At Get Blazy marketplace, every product in our selection is sourced from reputable manufacturers and lab-tested for purity and compliance. We understand that for CBD retailers and entrepreneurs, documentation is not just paperwork. It is protection. Our team curates products with traceability and legal standards in mind, so you can build your business on a foundation that holds up to scrutiny. Whether you are stocking CBD tinctures, gummies, vape products, or topicals, Get Blazy gives you access to fully vetted options that align with current federal and state requirements. Stop guessing and start sourcing with confidence.
Frequently asked questions
What is the difference between hemp-derived and marijuana-derived CBD for compliance?
Hemp-derived CBD contains no more than 0.3% THC on a dry-weight basis and can be lawful under federal law, while marijuana-derived CBD exceeds that threshold and is federally restricted under the Controlled Substances Act.
Is it federally legal to add CBD to foods or supplements?
No. The FDA currently prohibits adding CBD to conventional foods or marketing it as a dietary supplement in interstate commerce due to the FD&C Act drug-exclusion framework.
What labeling elements are often required for CBD products at the state level?
States may require COA links, THC content, and contaminant disclosure along with batch numbers, age restriction notices, and FDA evaluation status disclaimers on product labels.
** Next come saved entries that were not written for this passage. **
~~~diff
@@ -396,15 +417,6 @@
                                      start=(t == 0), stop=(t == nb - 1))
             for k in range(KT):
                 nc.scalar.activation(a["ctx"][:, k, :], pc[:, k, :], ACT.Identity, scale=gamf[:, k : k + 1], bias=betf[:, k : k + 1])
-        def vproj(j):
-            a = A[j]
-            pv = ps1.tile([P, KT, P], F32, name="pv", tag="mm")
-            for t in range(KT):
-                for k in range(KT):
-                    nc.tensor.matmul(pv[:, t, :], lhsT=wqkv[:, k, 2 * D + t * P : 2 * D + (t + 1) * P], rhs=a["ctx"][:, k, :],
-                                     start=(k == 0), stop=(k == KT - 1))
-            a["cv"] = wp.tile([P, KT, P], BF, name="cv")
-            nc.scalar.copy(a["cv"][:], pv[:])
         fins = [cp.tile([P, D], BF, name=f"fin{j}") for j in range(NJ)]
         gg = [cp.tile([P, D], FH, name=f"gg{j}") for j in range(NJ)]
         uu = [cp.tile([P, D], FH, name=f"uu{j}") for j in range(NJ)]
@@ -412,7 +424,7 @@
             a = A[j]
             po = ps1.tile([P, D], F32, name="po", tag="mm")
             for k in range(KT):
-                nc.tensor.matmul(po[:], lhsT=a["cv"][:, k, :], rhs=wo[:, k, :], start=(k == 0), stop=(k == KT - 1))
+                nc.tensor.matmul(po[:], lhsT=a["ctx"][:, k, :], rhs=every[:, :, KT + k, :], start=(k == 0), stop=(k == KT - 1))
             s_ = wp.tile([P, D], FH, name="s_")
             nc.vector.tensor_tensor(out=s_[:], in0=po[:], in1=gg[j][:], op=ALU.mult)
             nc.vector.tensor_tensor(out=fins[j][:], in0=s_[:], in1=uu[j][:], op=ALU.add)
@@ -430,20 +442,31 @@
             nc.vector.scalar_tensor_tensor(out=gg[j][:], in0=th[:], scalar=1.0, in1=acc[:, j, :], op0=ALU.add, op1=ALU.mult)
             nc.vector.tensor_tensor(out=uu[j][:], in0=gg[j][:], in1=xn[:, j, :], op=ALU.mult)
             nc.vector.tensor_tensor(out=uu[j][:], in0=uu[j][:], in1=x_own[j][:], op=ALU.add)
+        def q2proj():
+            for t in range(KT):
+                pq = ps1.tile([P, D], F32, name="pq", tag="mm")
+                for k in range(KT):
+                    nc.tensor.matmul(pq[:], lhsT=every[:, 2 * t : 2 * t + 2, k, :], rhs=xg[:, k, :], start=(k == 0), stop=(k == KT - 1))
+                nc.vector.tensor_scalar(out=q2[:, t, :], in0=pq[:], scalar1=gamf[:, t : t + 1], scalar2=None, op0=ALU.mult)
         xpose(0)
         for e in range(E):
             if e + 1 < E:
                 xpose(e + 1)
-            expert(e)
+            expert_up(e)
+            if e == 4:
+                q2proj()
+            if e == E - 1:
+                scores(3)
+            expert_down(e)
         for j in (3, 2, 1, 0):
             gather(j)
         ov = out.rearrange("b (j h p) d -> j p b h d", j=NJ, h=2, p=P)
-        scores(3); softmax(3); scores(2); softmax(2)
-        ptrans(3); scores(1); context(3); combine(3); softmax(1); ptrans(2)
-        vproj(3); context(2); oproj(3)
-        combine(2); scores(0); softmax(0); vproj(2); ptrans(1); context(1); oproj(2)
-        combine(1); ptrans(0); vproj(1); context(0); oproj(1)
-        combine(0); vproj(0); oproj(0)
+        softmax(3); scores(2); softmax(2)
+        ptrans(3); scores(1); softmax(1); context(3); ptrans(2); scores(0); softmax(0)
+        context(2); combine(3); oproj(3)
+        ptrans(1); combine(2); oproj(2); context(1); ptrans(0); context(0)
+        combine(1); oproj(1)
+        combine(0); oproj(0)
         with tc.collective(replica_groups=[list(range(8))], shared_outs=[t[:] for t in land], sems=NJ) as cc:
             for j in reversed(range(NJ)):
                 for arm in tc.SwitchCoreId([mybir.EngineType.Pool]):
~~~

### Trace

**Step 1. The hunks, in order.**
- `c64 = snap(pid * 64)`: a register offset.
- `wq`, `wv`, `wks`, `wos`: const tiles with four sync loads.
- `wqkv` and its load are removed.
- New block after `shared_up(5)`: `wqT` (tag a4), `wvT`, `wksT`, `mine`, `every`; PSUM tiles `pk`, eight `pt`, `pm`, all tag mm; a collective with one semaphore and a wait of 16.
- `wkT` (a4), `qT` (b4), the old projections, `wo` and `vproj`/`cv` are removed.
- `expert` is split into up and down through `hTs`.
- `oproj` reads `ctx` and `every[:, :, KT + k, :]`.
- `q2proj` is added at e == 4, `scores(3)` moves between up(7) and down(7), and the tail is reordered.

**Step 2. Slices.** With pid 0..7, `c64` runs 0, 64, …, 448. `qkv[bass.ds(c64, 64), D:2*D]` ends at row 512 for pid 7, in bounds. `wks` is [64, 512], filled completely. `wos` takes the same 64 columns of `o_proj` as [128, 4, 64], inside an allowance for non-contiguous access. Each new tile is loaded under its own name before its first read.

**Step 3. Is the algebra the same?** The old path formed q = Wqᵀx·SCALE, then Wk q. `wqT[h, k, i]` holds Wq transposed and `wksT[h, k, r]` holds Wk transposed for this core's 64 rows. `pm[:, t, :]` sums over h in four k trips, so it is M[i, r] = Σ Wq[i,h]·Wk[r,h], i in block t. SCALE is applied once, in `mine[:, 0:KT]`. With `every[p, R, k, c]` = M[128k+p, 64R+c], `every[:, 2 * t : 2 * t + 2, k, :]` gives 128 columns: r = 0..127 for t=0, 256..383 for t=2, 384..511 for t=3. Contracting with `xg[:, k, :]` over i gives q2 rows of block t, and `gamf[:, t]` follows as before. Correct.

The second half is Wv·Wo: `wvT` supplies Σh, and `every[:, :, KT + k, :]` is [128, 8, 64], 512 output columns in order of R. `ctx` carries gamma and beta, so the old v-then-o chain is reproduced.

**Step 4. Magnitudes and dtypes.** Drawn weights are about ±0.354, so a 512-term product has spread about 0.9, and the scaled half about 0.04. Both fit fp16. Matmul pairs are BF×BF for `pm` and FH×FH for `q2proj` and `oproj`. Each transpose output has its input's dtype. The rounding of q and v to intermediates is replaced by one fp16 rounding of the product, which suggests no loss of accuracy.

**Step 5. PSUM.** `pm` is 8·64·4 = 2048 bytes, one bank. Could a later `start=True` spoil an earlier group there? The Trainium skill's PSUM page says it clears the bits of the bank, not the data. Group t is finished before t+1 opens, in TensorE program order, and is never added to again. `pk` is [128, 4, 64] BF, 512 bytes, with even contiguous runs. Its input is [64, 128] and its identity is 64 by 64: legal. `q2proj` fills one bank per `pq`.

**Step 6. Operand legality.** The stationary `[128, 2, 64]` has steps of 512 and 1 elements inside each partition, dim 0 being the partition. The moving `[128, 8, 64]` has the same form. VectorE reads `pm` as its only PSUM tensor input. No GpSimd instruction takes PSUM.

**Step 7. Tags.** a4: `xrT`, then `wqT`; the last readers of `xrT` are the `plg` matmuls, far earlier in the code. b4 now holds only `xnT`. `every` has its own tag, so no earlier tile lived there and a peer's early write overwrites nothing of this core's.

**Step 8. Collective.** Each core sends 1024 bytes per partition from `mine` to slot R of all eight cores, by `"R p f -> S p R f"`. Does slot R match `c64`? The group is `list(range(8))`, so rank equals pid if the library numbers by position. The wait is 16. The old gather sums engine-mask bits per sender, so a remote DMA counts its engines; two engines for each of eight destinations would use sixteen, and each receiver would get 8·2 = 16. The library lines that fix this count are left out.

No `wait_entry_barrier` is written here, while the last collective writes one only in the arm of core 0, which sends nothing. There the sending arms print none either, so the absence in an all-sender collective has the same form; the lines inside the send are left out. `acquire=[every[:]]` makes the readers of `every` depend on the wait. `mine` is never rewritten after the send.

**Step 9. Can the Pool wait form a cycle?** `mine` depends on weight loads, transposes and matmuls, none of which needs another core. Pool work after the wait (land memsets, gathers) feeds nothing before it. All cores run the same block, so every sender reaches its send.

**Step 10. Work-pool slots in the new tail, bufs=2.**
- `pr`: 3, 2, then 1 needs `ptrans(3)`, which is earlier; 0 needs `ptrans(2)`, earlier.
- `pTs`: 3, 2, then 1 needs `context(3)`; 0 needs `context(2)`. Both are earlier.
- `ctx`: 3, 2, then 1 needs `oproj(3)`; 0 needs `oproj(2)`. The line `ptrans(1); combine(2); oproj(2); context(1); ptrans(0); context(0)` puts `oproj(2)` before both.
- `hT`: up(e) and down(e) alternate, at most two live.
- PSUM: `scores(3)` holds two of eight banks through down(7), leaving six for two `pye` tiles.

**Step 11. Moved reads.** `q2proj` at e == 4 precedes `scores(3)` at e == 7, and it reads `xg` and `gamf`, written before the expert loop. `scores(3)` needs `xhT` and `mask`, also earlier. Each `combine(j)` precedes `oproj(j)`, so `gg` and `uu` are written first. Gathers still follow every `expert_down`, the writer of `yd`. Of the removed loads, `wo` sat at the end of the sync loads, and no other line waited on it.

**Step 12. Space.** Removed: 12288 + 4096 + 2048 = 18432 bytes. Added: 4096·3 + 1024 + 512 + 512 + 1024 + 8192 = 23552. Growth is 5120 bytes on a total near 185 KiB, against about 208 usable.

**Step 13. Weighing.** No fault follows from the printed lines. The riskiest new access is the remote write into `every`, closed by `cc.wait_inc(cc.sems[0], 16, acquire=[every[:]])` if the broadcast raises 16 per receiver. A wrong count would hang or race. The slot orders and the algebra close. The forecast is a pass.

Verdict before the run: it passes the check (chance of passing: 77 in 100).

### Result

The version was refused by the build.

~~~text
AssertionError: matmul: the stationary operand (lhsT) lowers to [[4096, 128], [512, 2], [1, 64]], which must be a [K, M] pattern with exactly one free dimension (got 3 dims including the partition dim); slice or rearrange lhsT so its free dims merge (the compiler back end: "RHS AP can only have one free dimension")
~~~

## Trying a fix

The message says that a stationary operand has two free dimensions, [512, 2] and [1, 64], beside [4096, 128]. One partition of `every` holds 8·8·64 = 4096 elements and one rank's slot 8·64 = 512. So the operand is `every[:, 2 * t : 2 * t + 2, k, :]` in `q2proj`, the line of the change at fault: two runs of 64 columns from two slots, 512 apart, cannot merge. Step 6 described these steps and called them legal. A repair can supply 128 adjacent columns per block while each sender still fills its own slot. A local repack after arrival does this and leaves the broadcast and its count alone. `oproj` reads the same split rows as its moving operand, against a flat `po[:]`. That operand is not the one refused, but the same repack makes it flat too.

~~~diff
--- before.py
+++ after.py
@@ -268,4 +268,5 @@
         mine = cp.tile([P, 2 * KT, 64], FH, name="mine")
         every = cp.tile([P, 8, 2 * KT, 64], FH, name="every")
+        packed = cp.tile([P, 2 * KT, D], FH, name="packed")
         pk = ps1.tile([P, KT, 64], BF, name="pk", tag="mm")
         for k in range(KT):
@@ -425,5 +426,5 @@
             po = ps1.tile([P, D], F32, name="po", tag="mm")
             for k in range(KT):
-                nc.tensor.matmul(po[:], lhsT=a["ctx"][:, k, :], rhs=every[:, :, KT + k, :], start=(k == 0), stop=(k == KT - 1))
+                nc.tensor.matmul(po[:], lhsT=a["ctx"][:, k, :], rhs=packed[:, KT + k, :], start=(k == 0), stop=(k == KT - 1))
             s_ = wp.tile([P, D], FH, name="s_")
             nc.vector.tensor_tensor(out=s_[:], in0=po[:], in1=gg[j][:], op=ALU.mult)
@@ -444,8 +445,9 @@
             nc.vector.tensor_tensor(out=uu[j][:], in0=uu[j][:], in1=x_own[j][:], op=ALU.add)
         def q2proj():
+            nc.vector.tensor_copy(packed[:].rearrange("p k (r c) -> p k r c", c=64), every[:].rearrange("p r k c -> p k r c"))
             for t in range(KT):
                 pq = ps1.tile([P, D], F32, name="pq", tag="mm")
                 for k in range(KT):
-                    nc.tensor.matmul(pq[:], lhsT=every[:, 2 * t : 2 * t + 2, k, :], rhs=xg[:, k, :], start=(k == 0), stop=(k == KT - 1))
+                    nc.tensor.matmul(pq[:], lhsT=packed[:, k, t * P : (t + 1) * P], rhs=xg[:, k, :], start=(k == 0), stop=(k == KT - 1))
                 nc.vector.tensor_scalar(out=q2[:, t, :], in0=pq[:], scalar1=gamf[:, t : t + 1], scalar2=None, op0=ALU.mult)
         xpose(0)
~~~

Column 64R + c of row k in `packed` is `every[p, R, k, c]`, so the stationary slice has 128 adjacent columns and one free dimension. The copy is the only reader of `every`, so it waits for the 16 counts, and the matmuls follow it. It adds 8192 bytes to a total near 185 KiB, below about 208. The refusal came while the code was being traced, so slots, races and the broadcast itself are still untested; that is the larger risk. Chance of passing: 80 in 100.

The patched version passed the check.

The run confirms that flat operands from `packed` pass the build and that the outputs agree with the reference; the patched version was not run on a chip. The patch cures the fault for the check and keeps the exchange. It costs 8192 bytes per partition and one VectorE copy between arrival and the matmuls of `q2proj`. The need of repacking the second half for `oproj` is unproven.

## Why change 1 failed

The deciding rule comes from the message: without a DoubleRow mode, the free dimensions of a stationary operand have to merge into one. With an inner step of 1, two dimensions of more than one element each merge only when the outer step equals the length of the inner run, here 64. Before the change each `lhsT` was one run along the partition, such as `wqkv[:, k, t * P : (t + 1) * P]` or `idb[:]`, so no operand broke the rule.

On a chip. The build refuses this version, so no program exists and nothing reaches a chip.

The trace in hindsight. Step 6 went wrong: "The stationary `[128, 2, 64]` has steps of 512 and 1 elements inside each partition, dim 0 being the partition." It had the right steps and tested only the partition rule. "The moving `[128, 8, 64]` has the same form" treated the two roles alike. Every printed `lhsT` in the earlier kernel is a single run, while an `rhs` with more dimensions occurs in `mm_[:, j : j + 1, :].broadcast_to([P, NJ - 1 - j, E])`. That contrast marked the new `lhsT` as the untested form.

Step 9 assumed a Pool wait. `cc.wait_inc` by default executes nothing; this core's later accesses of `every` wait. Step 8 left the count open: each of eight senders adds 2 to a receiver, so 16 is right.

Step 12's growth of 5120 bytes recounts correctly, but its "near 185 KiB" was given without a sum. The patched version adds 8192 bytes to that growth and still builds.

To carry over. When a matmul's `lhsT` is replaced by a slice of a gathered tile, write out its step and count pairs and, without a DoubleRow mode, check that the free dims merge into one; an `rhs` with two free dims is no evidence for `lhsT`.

How often do CBD compliance rules change?
Rules can shift frequently at both federal and state levels, and keeping a change-tracking process for both federal definitions and state regulations is critical for any retailer operating across multiple markets.
Do I need a separate license to sell CBD products in each state?
Many states require specific registrations or licenses, and state-level operational requirements such as manufacturing registration and age verification mandates vary significantly by jurisdiction.